Her first case study is the peasant revolt in 2006 in northern Bangladesh against the proposal of a UK mining company, supported by the Bangladesh government of the day, to develop a large open-pit coal mine in a remote northern district. The coal would fuel much-needed extra power capacity. Peasant opposition took the form of crowd politics: violent demonstrations against the company offices and the police. In this case, the crowd’s rhetoric contained a fundamental truth. Given rampant political corruption, it was very likely that peasants would not be adequately compensated for expropriation of their land and destruction of village institutions. Ultimately, however, the mine was built.
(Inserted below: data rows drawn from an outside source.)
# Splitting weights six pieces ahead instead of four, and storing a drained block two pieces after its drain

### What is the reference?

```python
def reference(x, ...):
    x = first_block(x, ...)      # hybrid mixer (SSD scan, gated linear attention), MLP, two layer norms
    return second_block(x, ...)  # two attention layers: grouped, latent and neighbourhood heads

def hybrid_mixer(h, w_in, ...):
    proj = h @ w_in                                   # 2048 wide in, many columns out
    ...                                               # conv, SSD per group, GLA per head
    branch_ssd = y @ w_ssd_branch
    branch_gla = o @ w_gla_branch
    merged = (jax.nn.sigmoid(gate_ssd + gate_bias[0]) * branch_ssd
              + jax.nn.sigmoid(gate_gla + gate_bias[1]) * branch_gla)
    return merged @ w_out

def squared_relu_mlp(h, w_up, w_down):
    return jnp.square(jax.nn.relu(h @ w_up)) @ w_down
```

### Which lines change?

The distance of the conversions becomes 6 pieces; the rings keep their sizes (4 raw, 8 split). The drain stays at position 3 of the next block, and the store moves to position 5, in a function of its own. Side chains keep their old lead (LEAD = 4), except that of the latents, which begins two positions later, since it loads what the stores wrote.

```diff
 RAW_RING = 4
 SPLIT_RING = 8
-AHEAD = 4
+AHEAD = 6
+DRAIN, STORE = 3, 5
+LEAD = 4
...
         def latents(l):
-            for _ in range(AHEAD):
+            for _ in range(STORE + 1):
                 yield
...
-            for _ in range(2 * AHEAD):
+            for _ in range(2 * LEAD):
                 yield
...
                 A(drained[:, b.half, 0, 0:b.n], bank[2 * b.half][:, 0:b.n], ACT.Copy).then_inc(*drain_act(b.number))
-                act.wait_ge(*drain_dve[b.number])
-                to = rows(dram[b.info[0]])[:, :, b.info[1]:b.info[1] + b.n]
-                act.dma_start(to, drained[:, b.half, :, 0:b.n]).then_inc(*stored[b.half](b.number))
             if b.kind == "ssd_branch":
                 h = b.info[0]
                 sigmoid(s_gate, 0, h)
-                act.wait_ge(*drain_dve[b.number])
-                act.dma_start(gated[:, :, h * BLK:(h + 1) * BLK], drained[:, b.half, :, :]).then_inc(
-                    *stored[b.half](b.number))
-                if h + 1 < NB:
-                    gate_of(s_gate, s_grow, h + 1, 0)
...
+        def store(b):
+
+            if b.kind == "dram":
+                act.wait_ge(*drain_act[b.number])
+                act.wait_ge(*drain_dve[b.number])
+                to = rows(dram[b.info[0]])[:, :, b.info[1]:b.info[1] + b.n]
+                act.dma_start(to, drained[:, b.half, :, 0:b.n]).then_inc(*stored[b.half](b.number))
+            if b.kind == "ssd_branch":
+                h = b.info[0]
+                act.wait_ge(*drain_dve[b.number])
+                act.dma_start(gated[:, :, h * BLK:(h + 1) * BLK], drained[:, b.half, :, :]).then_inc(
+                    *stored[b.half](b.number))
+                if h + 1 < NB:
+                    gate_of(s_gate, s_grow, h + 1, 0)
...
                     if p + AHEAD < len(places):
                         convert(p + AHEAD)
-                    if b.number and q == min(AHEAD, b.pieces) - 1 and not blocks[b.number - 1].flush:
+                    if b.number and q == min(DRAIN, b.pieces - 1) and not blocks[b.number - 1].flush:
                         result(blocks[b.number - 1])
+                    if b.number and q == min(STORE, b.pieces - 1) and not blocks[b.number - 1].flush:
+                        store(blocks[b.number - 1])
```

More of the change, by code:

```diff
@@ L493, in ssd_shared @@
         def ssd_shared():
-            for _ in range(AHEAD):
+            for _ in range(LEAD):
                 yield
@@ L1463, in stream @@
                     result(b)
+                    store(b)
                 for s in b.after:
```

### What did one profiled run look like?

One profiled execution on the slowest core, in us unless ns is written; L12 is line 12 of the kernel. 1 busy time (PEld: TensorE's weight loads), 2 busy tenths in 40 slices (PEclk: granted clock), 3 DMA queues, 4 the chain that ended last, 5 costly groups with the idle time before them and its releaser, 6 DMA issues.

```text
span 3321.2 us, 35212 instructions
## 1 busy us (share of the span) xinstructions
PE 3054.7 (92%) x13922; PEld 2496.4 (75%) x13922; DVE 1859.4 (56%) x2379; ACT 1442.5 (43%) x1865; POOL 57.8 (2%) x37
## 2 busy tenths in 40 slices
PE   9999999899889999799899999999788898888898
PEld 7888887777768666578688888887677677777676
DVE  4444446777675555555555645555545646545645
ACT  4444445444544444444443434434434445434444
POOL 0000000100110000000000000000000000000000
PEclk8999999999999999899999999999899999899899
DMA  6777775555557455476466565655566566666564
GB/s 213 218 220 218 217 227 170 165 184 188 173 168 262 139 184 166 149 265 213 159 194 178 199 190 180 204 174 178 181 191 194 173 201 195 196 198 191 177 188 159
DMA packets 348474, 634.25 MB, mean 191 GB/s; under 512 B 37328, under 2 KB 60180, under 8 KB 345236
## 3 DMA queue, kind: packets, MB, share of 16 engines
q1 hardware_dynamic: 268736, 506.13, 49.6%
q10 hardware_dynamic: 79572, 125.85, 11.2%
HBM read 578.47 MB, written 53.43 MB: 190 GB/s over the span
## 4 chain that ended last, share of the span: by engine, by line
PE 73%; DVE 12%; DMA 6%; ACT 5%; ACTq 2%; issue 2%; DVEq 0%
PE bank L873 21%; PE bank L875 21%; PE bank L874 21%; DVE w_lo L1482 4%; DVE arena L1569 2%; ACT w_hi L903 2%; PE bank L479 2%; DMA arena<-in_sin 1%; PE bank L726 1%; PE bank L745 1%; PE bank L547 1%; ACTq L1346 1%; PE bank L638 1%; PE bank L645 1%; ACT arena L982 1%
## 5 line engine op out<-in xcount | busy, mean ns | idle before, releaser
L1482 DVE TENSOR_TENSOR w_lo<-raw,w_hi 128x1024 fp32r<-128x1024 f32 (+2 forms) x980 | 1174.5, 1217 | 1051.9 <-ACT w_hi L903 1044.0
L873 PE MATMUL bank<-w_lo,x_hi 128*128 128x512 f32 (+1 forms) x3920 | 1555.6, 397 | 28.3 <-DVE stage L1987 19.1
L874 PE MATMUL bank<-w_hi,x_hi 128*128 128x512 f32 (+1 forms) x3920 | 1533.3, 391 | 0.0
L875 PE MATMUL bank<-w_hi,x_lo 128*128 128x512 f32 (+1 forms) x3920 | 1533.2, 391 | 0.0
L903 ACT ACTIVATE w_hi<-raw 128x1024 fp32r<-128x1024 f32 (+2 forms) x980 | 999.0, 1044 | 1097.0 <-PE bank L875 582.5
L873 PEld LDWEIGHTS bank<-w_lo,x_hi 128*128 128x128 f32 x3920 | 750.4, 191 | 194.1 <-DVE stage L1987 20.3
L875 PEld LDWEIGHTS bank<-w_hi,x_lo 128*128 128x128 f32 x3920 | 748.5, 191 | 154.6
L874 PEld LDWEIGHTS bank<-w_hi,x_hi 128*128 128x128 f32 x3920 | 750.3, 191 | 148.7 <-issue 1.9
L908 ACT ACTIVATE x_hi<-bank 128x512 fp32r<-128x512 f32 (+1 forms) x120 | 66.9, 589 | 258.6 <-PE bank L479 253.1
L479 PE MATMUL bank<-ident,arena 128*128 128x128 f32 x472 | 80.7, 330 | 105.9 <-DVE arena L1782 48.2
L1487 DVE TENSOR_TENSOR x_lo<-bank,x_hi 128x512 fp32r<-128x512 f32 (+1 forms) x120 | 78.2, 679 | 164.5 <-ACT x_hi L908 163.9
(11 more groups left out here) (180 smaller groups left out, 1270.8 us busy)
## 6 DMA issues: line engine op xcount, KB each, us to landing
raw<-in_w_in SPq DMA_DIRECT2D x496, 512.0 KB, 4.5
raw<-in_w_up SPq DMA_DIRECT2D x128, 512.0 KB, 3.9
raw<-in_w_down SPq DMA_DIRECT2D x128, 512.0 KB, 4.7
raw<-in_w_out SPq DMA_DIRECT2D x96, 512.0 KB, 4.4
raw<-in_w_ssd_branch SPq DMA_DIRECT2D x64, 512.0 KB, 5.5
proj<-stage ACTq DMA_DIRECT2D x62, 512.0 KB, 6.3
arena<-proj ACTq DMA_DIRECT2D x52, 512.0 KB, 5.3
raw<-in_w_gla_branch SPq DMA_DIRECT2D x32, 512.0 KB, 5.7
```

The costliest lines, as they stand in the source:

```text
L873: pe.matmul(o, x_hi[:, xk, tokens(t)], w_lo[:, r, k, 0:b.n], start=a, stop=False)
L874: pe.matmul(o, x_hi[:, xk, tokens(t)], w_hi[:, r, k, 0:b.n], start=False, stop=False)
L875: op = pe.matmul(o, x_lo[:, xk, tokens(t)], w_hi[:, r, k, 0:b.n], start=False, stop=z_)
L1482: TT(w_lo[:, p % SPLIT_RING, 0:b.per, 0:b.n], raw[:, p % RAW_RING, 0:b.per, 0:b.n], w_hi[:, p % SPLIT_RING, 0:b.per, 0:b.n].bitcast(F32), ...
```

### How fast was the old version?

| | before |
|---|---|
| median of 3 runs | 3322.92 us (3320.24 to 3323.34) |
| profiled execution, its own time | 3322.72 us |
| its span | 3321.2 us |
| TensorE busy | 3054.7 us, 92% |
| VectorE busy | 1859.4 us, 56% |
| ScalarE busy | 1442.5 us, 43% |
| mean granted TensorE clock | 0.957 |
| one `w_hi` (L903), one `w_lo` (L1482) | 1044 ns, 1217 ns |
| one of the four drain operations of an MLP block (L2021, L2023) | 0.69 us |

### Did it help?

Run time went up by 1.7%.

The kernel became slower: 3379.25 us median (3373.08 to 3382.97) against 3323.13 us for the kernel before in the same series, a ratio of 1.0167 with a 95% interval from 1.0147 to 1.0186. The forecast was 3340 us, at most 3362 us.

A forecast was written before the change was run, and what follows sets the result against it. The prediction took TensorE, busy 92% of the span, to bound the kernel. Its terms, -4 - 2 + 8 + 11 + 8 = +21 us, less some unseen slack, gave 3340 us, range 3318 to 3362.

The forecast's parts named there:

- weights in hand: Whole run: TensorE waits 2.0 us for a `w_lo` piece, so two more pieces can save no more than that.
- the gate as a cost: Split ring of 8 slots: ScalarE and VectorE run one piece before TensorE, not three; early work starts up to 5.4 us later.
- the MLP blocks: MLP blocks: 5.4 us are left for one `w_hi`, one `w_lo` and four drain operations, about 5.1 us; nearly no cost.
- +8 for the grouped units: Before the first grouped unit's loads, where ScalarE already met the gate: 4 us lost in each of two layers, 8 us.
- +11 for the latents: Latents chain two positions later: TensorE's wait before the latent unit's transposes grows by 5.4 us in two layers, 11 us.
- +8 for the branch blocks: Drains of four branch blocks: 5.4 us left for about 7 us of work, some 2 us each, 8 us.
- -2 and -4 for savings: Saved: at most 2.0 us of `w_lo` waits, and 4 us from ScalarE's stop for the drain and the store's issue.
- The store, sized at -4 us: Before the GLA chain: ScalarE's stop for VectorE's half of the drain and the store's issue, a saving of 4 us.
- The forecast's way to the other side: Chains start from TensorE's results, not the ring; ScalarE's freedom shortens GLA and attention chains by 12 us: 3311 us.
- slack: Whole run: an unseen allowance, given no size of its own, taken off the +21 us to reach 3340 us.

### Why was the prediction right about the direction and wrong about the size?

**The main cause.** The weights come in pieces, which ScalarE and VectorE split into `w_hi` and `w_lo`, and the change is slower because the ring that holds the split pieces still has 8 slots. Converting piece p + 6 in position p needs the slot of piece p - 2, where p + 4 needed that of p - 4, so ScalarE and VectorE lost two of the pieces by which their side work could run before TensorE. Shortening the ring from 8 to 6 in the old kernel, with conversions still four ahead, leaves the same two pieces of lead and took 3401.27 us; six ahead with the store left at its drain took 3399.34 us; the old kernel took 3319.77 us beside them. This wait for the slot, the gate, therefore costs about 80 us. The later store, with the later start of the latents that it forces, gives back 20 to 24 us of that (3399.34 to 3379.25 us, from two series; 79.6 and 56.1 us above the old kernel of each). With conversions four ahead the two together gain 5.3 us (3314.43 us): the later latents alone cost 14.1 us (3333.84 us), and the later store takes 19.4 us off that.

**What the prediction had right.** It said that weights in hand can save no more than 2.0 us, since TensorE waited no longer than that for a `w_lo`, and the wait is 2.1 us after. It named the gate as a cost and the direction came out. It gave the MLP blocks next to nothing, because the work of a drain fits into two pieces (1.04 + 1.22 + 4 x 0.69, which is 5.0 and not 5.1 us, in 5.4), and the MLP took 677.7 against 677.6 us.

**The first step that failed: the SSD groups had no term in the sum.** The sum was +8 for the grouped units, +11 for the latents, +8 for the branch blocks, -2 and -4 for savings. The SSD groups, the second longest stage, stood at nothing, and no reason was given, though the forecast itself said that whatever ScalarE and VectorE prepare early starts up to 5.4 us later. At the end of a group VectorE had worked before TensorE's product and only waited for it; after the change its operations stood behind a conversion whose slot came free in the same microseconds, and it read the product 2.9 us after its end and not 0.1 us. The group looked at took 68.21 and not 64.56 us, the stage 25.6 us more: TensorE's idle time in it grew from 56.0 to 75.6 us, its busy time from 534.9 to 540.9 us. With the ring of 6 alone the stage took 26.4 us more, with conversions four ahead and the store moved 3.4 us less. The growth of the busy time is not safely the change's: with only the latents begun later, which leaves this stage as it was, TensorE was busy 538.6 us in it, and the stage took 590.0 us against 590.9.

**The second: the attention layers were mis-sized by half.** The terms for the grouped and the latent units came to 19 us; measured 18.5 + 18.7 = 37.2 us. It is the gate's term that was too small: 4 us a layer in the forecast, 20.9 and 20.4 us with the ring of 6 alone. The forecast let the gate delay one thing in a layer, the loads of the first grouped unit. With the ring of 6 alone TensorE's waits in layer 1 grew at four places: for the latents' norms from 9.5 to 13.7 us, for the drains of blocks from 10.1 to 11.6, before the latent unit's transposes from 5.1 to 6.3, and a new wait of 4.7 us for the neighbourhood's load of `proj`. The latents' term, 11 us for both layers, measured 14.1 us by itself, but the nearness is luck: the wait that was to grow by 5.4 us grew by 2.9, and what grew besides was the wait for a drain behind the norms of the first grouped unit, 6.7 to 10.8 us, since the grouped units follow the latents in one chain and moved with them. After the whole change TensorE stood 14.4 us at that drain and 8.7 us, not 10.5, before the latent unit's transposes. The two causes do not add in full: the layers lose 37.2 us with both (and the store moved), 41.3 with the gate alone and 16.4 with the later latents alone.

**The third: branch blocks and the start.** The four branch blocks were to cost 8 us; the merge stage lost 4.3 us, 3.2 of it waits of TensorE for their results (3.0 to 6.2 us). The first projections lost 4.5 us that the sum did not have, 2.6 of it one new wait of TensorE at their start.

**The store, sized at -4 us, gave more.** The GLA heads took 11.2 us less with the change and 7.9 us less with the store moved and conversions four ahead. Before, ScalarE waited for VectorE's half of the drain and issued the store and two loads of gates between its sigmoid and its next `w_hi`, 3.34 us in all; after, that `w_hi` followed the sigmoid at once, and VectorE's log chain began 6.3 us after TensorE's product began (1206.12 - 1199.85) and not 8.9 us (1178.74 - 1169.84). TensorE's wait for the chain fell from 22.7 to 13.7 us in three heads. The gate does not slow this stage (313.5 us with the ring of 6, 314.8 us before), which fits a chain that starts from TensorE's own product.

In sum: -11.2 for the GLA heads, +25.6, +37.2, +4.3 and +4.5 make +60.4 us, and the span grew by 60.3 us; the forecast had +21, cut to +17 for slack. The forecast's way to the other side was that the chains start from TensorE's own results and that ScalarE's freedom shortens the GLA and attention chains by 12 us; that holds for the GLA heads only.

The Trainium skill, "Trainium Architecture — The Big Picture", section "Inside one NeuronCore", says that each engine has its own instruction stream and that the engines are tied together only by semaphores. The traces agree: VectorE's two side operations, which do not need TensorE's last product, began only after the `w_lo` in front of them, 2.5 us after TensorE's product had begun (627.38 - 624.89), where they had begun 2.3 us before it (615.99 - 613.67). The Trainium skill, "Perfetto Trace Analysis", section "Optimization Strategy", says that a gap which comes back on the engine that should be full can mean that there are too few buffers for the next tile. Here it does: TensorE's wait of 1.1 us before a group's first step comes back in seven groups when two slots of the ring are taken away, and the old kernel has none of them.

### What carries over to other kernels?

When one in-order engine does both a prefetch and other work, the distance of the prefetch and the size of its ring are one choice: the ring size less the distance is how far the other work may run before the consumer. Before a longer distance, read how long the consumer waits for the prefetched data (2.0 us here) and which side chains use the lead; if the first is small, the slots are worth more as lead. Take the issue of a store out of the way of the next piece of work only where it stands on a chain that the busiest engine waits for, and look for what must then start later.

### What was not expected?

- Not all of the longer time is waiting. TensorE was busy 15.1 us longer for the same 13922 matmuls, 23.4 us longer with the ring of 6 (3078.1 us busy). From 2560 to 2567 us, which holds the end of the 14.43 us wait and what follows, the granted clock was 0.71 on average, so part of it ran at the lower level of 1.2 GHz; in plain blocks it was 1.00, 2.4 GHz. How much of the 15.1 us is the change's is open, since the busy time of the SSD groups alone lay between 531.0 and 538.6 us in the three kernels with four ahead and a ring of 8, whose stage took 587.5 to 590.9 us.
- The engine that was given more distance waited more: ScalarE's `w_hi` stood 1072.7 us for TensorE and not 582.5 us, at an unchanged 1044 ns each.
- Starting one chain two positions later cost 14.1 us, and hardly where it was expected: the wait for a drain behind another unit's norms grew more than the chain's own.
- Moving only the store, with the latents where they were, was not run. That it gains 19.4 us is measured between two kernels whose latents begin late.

To her credit, Chowdhury introduces a second, far more complex case—hence “paradoxes” in the book’s title. Sheikh Hasina interpreted her election in 2008 as a mandate to organize a tribunal to prosecute those who had supported West Pakistan in the 1971 civil war. It was convenient for Hasina that many prosecuted razakar (collaborators with the West Pakistani occupying forces in 1971) were now, as old men, prominent opposition political leaders. In one of the early tribunal decisions, a razakar received a life sentence in prison. More-or-less spontaneously, students at the University of Dhaka formed a crowd to defend national ideals of democracy and secularism, and called for more severe punishment meted out to the razakar. The crowd, associated with the Shahbag district in central Dhaka, insisted on a change in law enabling the tribunal to hear appeals on the sentence. Hasina obliged, amended the law, enabled an appeal, and the court duly imposed a death penalty.
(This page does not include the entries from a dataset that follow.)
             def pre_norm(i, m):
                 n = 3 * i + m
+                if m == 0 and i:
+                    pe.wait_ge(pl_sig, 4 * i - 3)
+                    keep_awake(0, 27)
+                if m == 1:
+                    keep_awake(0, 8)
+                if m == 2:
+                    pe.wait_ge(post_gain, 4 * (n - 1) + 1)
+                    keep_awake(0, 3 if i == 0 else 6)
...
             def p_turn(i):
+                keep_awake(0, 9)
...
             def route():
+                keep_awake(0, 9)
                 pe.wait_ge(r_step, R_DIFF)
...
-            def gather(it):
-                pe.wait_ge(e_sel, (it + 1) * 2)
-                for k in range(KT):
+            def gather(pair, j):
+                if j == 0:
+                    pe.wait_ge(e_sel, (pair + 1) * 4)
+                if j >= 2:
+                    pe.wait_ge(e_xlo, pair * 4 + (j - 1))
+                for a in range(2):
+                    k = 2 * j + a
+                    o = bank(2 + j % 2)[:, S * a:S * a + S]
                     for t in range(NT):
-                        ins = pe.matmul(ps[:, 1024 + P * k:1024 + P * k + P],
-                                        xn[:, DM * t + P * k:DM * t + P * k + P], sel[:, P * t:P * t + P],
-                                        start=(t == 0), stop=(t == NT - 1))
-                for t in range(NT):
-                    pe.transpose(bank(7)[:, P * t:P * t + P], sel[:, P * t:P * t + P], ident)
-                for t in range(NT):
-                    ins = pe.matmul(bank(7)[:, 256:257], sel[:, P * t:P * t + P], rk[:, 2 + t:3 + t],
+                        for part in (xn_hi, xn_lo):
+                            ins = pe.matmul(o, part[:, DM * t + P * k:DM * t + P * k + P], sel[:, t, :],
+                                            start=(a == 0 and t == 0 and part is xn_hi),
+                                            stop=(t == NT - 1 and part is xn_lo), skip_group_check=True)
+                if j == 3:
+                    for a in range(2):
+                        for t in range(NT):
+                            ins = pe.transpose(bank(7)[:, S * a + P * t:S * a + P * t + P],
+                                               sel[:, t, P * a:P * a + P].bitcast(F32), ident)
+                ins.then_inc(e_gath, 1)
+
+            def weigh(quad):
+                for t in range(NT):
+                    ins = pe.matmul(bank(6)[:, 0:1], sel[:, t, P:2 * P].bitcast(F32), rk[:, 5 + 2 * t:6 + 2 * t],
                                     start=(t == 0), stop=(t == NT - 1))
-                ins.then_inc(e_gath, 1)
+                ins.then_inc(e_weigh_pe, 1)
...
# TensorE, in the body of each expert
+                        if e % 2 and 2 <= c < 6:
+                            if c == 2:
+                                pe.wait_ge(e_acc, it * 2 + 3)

Initially, the government was supportive of the Shahbag movement and, although the evidence is fragmentary, it almost certainly financed Shahbag activities throughout Dhaka. Social media played a prominent role among supporters, and some of the student bloggers were explicit in their opposition to Islam as a state religion. Hefazet-e-Islam, a militant Islamic organization, successfully mobilized a counter-crowd intent on defence of Islam and denunciation of students as “atheist bloggers.” The government promptly abandoned support of the Shahbag demonstrators and enabled Hefazet-e-Islam in organizing a “long march” of the faithful to Dhaka. In the summer of 2013, the two crowds entered into violent confrontation. Subsequently, militants among the Islamists identified a dozen bloggers, and undertook brutal executions with machetes.
The above summary is my conclusion from many conversations at the time with friends and colleagues in Dhaka. Chowdhury’s conclusion roughly coincides with mine. My major critique is her lack of a serious analysis of elite manipulation of crowds. Perhaps, the fault lies not in her but in the limits of her discipline, ethnographic anthropology. Her first case conforms reasonably closely to a Marxist interpretation of corporate dominance, supplemented by complicit Bangladesh politicians. Peasant leaders were locals who proved themselves as orators and organizers. In the second case, a spontaneous student crowd arose, but many of the subsequent activities, both those of the Shahbag activists and Hefazet supporters, were directed by respective elites. At various points, Chowdhury hints at manipulation, but she never proceeds to a political analysis of the respective elites.